Perhaps in this scenario, but take a feed reader, for instance. When a user
is tagging feeds, it is subject to change at a much different rate than the
otherwise static content. Even in a single user scenario, once replication
is introduced (say, to a local instance of the app), it's easy to imagine a
situation where things get messy. Then imagine read/unread metadata, and all
the others types of user data associated with this otherwise static content.

Re: playing with tags

Posted by Patrick Antivackis <pa...@gmail.com>.
> but now, I want all articles wich are tagged with "couchdb" *and* "python"
> (I want the article1). Is there a method to do it directly with CouchDB
views ?
> Something like that :

The only way to do that is to emit all the possible tags combinations for an
article.
In order to decrease the number of combinations, you first order them by
alphabetical order, then you emit them.

For the query, you will order alphabetically the tags you are looking for
and then use a starkey/endkey view retrieval.



2009/2/12 Kerr Rainey <ke...@gmail.com>

> 2009/2/12 Dean Landolt <de...@deanlandolt.com>:
> > This is an issue that has been nagging at me lately. Storing tags in the
> doc
> > seems like a recipe for disaster (that is, if you consider view
> contention
> > disaster). I would argue that tags (and other readily changeable
> > user-specific state information like read/unread, favorite, blah blah)
> > should be kept in separate docs and bridged together in views.
>
> Erm... why do think tags for a blog post would be rapidly changing?
> They would be set by the owner of a post and that's it.  The
> likelihood of a tag changing in this scenario is no greater than the
> post being edited.  It's meta info, but clearly part of the post.  You
> won't have many people try to update the same post, or at least the
> contention on that is very low.
>
> --
> Kerr
>

Re: playing with tags

Posted by Kerr Rainey <ke...@gmail.com>.
2009/2/12 Dean Landolt <de...@deanlandolt.com>:
> This is an issue that has been nagging at me lately.
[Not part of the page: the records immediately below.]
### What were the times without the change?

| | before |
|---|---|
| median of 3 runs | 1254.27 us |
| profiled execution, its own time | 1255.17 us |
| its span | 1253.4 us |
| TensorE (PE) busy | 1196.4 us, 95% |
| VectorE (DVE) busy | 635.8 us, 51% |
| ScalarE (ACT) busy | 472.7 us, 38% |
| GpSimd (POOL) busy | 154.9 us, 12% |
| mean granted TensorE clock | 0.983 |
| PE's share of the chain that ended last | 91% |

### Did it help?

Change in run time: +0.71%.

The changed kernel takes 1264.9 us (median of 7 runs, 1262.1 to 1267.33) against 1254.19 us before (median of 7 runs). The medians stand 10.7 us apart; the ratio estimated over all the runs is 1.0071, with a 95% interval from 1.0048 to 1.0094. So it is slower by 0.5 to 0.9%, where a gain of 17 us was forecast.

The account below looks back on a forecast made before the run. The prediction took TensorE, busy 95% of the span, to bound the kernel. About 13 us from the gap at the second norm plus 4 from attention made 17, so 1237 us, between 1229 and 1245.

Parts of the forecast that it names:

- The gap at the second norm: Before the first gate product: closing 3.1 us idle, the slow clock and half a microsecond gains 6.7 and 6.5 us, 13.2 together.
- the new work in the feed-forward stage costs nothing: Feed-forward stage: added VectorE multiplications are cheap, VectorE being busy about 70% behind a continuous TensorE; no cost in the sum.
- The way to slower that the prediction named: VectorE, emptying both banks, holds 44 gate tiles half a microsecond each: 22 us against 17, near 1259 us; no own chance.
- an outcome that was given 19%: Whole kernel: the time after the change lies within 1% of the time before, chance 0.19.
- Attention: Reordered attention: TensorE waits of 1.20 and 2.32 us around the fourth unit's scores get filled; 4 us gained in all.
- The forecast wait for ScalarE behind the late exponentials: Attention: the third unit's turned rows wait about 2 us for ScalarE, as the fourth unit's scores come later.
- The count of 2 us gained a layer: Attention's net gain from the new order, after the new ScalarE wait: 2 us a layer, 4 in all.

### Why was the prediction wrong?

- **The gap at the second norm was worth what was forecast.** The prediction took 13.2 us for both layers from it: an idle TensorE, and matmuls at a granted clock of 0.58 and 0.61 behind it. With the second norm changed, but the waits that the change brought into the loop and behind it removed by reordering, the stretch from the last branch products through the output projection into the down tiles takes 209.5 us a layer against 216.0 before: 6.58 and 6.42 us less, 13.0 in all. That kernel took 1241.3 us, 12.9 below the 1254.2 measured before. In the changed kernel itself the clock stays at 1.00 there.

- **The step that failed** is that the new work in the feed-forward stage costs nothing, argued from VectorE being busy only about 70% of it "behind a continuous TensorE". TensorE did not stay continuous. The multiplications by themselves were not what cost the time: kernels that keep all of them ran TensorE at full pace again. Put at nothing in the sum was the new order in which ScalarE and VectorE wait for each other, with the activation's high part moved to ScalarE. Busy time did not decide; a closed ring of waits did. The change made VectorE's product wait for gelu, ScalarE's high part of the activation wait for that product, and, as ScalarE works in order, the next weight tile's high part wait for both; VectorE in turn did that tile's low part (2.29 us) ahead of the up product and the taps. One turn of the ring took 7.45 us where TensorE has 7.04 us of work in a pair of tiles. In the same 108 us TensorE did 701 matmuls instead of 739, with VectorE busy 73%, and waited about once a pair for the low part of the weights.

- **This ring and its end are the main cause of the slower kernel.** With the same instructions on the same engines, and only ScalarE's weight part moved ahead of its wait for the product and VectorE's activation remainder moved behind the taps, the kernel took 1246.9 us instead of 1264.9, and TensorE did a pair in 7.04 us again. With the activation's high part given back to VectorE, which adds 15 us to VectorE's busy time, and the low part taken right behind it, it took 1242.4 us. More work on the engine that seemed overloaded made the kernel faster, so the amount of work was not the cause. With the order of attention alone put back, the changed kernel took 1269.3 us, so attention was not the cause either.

Storing tags in the doc
> seems like a recipe for disaster (that is, if you consider view contention
> disaster). I would argue that tags (and other readily changeable
> user-specific state information like read/unread, favorite, blah blah)
> should be kept in separate docs and bridged together in views.
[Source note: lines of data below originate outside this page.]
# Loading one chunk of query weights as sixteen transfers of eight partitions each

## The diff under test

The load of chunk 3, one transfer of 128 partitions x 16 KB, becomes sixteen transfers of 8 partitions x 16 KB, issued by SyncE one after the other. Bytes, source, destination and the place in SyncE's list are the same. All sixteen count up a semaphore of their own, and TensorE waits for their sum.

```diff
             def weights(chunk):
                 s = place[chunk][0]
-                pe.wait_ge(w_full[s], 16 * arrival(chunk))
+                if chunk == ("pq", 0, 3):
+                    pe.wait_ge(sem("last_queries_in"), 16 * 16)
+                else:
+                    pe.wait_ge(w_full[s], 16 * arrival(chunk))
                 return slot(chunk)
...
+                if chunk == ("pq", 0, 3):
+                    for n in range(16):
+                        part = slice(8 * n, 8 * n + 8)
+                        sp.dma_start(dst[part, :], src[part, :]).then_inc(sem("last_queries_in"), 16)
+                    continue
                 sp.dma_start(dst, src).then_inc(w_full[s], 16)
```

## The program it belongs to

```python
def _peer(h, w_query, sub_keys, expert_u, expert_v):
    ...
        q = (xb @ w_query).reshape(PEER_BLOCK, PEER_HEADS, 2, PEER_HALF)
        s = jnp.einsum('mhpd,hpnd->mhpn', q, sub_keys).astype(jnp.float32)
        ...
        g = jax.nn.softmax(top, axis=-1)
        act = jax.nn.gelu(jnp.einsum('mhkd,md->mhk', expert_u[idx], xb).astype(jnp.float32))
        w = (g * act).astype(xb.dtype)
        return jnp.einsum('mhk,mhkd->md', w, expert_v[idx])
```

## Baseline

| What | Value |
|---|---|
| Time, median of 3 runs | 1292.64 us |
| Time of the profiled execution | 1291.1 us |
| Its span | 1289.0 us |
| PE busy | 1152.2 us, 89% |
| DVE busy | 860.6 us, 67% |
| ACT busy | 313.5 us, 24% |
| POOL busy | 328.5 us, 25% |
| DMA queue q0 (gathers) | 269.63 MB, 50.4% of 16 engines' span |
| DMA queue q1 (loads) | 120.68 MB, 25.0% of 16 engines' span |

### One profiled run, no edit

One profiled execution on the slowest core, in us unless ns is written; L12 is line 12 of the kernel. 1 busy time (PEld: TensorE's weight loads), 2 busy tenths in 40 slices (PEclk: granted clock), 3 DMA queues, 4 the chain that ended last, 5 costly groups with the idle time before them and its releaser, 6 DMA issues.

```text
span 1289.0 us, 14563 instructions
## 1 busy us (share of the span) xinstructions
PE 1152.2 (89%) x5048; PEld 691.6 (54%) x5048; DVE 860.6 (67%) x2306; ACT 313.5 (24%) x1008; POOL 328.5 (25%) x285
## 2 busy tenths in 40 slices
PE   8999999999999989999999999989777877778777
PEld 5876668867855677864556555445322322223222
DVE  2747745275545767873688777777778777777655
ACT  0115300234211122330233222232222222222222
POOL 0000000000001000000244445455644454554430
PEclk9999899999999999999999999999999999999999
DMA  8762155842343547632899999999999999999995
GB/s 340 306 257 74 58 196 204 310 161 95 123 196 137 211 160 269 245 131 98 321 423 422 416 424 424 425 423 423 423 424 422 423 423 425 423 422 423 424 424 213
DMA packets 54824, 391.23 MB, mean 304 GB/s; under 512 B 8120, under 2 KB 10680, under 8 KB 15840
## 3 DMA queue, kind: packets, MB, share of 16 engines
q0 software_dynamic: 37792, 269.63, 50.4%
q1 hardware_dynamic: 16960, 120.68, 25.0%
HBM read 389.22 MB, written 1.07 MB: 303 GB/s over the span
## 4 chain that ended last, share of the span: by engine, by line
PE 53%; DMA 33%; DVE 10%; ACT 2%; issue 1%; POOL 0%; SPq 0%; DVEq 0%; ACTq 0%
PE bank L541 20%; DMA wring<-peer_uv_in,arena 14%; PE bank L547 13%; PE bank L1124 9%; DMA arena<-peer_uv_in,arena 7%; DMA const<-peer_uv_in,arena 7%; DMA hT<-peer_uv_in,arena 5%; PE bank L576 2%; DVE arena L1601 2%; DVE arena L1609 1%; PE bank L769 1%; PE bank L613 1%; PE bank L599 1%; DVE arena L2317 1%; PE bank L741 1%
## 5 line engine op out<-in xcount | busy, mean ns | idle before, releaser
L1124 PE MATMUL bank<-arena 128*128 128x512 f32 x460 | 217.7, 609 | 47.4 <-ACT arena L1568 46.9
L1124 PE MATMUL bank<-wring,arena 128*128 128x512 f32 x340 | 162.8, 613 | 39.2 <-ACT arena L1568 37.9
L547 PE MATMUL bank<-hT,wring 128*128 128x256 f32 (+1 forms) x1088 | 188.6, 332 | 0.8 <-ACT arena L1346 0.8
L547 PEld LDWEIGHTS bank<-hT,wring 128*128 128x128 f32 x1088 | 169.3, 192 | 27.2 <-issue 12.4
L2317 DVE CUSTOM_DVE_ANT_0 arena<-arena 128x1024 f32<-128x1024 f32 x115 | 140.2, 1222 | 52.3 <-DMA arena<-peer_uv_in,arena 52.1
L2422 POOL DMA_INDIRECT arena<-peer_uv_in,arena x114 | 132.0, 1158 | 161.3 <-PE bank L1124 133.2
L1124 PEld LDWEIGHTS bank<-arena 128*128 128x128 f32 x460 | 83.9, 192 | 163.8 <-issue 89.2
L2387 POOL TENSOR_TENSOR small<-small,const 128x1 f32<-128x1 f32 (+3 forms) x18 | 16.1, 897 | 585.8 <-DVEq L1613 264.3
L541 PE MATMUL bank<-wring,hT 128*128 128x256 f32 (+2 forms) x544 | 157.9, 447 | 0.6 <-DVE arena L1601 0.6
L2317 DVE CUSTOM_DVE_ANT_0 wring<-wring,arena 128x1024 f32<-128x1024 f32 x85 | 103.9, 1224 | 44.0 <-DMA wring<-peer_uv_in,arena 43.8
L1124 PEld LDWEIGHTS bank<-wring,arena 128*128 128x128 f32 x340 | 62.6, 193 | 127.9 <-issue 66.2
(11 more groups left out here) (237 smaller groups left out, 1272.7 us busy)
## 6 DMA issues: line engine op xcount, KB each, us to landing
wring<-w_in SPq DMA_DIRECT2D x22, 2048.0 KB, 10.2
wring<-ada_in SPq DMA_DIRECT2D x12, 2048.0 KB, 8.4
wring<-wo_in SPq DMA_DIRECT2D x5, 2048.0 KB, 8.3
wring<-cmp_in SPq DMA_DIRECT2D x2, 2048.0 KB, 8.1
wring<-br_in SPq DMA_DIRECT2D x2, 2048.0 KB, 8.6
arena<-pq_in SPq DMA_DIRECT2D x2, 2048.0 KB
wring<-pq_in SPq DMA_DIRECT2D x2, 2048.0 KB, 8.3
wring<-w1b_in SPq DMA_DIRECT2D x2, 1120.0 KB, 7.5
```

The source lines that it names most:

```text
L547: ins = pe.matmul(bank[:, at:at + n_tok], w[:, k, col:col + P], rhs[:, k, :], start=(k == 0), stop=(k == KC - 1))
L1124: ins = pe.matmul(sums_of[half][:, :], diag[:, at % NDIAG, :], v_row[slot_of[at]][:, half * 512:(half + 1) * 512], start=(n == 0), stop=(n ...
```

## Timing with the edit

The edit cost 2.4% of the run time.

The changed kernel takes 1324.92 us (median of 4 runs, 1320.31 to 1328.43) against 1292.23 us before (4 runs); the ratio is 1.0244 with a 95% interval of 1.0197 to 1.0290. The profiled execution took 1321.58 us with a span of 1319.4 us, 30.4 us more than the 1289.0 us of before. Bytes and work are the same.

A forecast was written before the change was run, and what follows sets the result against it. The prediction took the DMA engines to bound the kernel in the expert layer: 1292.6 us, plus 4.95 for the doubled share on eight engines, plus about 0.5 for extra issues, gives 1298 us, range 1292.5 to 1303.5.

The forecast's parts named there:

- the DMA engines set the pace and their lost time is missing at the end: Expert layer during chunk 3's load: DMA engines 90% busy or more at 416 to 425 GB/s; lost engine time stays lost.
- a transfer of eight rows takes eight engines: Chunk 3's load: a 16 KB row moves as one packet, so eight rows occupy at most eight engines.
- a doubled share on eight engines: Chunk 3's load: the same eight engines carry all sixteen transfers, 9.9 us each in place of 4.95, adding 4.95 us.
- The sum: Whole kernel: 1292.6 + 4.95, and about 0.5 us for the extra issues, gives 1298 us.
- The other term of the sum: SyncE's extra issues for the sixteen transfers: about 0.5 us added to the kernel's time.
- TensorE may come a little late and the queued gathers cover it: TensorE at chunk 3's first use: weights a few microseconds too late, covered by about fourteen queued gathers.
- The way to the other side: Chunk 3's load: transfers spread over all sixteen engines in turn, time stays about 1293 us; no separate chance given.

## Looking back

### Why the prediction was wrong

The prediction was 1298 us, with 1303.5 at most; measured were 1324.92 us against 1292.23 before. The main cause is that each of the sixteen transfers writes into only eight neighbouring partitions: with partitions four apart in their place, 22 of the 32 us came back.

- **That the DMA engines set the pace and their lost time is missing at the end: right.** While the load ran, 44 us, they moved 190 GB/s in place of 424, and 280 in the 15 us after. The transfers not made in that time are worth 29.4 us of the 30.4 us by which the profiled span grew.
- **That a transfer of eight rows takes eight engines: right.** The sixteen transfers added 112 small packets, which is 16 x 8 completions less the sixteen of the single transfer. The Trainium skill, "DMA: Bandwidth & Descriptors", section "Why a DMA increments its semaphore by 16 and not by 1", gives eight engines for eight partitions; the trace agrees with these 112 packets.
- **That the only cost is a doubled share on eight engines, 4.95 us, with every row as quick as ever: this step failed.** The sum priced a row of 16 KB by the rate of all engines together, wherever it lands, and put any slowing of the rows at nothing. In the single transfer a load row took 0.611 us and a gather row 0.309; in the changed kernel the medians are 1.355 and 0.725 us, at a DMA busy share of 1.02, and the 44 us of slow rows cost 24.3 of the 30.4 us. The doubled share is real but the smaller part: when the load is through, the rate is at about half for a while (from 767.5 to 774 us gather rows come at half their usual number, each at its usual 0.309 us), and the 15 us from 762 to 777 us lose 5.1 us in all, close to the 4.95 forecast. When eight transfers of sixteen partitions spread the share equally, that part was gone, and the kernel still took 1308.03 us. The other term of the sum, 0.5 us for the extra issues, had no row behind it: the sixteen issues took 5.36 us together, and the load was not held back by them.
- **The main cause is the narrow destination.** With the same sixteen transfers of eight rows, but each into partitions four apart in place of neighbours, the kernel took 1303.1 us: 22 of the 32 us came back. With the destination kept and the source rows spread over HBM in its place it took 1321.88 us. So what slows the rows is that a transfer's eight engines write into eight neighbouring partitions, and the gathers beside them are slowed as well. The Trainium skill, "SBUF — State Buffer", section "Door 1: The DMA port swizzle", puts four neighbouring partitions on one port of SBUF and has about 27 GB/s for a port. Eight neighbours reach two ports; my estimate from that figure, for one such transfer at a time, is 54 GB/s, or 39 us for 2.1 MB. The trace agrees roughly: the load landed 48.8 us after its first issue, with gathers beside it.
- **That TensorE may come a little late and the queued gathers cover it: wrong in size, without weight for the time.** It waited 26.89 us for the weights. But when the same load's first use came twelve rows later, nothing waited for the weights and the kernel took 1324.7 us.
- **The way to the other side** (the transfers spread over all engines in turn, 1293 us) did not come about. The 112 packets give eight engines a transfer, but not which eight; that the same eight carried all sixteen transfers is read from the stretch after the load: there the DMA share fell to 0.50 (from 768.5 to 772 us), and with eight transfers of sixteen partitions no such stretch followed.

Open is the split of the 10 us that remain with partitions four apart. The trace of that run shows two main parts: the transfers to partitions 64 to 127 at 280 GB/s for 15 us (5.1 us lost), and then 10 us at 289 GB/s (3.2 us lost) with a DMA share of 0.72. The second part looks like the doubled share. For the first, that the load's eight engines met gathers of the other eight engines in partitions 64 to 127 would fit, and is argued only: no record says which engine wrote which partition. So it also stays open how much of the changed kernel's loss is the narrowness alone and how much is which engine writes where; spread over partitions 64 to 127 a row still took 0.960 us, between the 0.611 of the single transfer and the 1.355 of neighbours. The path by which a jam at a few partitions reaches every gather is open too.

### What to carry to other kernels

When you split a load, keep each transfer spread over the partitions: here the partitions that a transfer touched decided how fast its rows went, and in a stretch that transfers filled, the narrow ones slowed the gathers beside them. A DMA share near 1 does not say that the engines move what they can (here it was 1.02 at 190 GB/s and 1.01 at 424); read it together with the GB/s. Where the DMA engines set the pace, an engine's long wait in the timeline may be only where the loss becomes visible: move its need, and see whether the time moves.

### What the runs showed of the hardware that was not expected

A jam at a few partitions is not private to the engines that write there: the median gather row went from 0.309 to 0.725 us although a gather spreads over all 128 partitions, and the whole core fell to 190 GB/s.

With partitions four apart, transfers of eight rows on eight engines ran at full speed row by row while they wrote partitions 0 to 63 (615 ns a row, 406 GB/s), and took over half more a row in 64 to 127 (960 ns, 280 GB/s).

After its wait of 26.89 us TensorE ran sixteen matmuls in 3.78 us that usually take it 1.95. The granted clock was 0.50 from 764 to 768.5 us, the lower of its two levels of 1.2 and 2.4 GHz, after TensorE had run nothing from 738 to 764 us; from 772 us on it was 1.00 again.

Erm... why do think tags for a blog post would be rapidly changing?
They would be set by the owner of a post and that's it.  The
likelihood of a tag changing in this scenario is no greater than the
post being edited.  It's meta info, but clearly part of the post.  You
won't have many people try to update the same post, or at least the
contention on that is very low.

--
Kerr

Re: playing with tags

Posted by Dean Landolt <de...@deanlandolt.com>.
On Thu, Feb 12, 2009 at 5:42 AM, Nicolas Clairon <cl...@gmail.com> wrote:

> Hi there !
>
> I'm playing with tags these time and a question comes to me.
> For exemple, I have a bunch of blog articles:
>
> article1 = {
>  ...snip...,
>  tags : ["couchdb", "python", "best practices"],
> }
>
> article2 = {
>    ...snip...,
>    tags : ["python", "best practices"],
> }
>
> article3 = {
>    ...snip...,
>    tags : ["couchdb", "best practices"],
> }


This is an issue that has been nagging at me lately. Storing tags in the doc
seems like a recipe for disaster (that is, if you consider view contention
disaster). I would argue that tags (and other readily changeable
user-specific state information like read/unread, favorite, blah blah)
should be kept in separate docs and bridged together in views. Of course,
doing this means you lose the ability to map through this data (e.g. no tag
clouds), so it's a lose/lose right now. This is something I just can't
figure out how to get around without a map/reduce/map kind of paradigm.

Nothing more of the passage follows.